DESCRIPTION OF THE TASK:
Every line of the entries that holds the word "else" is to be copied.

━━━━━ INFORMATION

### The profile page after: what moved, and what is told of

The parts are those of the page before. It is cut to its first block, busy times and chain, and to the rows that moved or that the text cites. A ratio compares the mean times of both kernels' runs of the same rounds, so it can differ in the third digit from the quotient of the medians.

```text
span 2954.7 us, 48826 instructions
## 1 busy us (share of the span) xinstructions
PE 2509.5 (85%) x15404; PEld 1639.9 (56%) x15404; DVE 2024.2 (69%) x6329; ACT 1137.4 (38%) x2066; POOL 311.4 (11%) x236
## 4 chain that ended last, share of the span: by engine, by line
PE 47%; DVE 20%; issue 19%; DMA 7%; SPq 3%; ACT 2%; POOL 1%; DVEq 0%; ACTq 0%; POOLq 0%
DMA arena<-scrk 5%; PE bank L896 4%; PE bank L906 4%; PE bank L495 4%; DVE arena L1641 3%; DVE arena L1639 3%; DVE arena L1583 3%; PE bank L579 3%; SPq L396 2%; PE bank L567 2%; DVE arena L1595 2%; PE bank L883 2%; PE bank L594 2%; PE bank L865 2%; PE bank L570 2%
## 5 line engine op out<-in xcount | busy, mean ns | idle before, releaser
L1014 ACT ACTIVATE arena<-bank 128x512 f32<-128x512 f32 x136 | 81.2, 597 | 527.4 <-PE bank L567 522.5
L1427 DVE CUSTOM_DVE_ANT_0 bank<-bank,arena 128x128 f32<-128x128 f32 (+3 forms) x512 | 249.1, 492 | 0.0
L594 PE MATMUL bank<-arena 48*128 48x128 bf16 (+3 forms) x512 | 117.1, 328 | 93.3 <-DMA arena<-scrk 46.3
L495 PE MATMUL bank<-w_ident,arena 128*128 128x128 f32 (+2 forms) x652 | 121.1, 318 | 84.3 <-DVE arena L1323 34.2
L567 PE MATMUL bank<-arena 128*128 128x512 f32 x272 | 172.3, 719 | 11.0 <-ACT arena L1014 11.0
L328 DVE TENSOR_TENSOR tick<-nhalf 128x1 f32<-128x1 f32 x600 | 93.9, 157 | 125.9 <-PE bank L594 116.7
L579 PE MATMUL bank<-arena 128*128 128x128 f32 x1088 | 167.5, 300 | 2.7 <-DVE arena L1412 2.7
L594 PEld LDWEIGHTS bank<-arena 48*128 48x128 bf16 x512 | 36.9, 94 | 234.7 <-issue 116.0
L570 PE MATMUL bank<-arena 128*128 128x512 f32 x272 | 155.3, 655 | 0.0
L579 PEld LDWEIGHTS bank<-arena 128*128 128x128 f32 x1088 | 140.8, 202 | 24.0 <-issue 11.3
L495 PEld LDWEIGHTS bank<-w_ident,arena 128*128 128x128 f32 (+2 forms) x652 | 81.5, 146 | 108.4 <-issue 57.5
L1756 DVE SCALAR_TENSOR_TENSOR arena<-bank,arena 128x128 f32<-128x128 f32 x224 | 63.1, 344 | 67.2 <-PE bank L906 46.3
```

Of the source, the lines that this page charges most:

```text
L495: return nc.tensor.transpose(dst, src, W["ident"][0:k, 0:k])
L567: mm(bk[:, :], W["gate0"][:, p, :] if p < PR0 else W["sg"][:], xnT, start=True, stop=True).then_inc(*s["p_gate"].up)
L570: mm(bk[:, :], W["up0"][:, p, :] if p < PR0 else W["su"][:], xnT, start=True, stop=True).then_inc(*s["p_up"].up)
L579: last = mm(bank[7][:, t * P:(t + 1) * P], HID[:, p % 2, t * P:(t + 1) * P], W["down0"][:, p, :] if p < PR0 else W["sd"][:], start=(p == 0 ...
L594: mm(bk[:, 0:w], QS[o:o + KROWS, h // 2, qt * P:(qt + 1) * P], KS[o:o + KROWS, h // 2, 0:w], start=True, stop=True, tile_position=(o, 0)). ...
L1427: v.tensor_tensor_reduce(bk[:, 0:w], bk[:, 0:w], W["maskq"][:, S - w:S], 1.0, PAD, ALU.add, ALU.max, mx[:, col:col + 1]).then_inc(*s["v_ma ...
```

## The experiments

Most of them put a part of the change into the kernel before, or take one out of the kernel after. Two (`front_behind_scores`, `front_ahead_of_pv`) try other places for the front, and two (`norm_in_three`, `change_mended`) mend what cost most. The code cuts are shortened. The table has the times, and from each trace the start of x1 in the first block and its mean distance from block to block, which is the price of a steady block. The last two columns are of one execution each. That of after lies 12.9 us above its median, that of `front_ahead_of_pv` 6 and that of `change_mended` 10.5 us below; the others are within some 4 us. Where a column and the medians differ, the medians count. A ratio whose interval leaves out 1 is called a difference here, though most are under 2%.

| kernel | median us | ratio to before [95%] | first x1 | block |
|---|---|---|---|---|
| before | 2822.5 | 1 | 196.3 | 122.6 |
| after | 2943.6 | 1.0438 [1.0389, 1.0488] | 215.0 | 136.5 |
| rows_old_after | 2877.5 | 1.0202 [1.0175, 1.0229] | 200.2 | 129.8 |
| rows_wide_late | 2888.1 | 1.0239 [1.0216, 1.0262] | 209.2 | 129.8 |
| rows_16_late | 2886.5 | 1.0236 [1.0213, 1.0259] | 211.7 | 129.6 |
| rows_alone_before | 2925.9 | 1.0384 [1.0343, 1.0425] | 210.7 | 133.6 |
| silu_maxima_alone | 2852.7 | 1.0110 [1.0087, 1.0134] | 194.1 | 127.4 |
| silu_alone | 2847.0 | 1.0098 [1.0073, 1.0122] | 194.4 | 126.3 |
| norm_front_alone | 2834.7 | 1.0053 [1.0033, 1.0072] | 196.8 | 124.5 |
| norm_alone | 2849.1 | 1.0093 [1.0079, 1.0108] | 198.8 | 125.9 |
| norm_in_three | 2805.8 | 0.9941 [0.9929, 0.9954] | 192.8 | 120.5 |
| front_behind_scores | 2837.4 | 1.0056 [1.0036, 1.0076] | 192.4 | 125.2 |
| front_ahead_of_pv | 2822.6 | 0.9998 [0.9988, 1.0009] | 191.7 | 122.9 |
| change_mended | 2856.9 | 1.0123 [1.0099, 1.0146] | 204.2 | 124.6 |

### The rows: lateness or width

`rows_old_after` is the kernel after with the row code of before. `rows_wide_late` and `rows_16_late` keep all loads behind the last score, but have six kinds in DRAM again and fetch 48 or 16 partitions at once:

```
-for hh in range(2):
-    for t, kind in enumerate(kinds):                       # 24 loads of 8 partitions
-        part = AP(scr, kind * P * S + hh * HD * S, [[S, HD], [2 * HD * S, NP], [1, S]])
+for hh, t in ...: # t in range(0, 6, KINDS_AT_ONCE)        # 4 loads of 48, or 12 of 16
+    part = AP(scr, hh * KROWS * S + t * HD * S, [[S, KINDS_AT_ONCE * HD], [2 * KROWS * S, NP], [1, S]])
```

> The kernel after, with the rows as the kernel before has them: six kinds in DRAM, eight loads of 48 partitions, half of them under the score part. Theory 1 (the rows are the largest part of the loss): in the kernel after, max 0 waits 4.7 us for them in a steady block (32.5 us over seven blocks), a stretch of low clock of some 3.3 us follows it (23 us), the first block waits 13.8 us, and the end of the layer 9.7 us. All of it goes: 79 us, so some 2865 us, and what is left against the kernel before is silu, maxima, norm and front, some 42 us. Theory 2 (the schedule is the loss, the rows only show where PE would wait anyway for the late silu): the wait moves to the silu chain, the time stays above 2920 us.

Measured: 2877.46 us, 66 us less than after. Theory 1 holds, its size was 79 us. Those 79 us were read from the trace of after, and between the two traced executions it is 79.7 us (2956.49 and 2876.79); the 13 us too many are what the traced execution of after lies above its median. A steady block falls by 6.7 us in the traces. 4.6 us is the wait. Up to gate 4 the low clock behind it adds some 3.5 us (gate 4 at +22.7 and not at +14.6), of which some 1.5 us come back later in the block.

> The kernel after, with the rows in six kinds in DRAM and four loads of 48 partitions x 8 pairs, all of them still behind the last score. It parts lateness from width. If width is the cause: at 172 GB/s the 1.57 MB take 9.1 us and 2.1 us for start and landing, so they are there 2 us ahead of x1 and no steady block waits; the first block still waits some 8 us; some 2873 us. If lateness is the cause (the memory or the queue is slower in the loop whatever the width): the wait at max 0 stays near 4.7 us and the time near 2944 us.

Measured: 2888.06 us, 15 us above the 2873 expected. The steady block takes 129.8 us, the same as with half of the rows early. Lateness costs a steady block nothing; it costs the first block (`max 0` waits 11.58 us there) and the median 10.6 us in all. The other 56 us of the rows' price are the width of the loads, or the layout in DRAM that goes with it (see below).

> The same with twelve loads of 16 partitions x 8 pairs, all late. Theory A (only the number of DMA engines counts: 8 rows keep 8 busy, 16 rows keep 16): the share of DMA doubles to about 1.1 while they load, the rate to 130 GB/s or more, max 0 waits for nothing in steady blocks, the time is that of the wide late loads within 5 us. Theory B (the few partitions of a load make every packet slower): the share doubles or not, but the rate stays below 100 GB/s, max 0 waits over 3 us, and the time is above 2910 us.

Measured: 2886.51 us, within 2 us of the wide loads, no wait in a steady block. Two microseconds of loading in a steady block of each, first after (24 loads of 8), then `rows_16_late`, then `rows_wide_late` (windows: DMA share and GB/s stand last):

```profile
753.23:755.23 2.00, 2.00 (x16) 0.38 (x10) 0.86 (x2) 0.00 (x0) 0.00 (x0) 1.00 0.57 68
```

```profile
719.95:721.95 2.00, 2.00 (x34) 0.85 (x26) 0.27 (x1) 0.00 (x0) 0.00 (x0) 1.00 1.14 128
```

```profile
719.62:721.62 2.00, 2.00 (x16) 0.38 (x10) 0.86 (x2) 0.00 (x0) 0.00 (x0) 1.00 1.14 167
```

━━━━━━━━━━

SOLVED EXERCISE:
L567: mm(bk[:, :], W["gate0"][:, p, :] if p < PR0 else W["sg"][:], xnT, start=True, stop=True).then_inc(*s["p_gate"].up)
L570: mm(bk[:, :], W["up0"][:, p, :] if p < PR0 else W["su"][:], xnT, start=True, stop=True).then_inc(*s["p_up"].up)
L579: last = mm(bank[7][:, t * P:(t + 1) * P], HID[:, p % 2, t * P:(t + 1) * P], W["down0"][:, p, :] if p < PR0 else W["sd"][:], start=(p == 0 ...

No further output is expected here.